=== What this task involves ===
Retype all of the data without changing a single word.

Stored data:

● ● ● ●

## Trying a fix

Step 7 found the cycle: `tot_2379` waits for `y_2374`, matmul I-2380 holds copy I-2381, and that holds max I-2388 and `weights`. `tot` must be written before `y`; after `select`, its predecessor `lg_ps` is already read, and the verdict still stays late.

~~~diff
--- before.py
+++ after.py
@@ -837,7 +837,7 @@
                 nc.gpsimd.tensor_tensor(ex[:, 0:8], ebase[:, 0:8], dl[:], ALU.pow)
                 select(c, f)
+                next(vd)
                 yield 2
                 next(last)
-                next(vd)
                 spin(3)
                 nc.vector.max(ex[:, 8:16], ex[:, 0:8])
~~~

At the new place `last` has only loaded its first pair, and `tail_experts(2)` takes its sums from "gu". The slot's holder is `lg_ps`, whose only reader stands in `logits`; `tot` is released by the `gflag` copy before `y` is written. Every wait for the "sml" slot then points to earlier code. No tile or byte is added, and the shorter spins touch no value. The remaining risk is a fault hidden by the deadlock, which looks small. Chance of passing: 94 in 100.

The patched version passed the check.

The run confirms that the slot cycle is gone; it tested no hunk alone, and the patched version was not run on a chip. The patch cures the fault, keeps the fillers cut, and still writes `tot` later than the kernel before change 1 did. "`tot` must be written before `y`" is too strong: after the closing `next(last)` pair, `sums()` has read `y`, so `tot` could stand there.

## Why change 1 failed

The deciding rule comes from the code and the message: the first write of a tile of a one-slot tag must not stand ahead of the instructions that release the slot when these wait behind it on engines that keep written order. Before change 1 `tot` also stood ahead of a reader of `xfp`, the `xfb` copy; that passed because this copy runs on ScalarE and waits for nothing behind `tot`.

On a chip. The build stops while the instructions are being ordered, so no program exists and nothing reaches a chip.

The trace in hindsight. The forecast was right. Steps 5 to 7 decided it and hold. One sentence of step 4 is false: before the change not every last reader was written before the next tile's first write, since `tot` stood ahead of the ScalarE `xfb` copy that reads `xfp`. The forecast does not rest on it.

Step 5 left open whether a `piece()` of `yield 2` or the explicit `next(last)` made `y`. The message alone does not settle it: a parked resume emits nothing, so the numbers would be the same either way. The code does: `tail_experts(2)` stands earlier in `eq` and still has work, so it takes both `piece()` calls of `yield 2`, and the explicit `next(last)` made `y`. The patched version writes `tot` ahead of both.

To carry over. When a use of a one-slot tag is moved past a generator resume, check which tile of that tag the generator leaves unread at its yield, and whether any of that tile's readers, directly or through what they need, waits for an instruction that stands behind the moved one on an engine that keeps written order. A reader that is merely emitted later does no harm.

● ● ● ●

=== Answer to this exercise ===
## Trying a fix

Step 7 found the cycle: `tot_2379` waits for `y_2374`, matmul I-2380 holds copy I-2381, and that holds max I-2388 and `weights`. `tot` must be written before `y`; after `select`, its predecessor `lg_ps` is already read, and the verdict still stays late.

~~~diff
--- before.py
+++ after.py
@@ -837,7 +837,7 @@
                 nc.gpsimd.tensor_tensor(ex[:, 0:8], ebase[:, 0:8], dl[:], ALU.pow)
                 select(c, f)
+                next(vd)
                 yield 2
                 next(last)
-                next(vd)
                 spin(3)
                 nc.vector.max(ex[:, 8:16], ex[:, 0:8])
~~~

At the new place `last` has only loaded its first pair, and `tail_experts(2)` takes its sums from "gu". The slot's holder is `lg_ps`, whose only reader stands in `logits`; `tot` is released by the `gflag` copy before `y` is written. Every wait for the "sml" slot then points to earlier code. No tile or byte is added, and the shorter spins touch no value. The remaining risk is a fault hidden by the deadlock, which looks small. Chance of passing: 94 in 100.

The patched version passed the check.

The run confirms that the slot cycle is gone; it tested no hunk alone, and the patched version was not run on a chip. The patch cures the fault, keeps the fillers cut, and still writes `tot` later than the kernel before change 1 did. "`tot` must be written before `y`" is too strong: after the closing `next(last)` pair, `sums()` has read `y`, so `tot` could stand there.

## Why change 1 failed

The deciding rule comes from the code and the message: the first write of a tile of a one-slot tag must not stand ahead of the instructions that release the slot when these wait behind it on engines that keep written order. Before change 1 `tot` also stood ahead of a reader of `xfp`, the `xfb` copy; that passed because this copy runs on ScalarE and waits for nothing behind `tot`.

On a chip. The build stops while the instructions are being ordered, so no program exists and nothing reaches a chip.

The trace in hindsight. The forecast was right. Steps 5 to 7 decided it and hold. One sentence of step 4 is false: before the change not every last reader was written before the next tile's first write, since `tot` stood ahead of the ScalarE `xfb` copy that reads `xfp`. The forecast does not rest on it.

Step 5 left open whether a `piece()` of `yield 2` or the explicit `next(last)` made `y`. The message alone does not settle it: a parked resume emits nothing, so the numbers would be the same either way. The code does: `tail_experts(2)` stands earlier in `eq` and still has work, so it takes both `piece()` calls of `yield 2`, and the explicit `next(last)` made `y`. The patched version writes `tot` ahead of both.

To carry over. When a use of a one-slot tag is moved past a generator resume, check which tile of that tag the generator leaves unread at its yield, and whether any of that tile's readers, directly or through what they need, waits for an instruction that stands behind the moved one on an engine that keeps written order. A reader that is merely emitted later does no harm.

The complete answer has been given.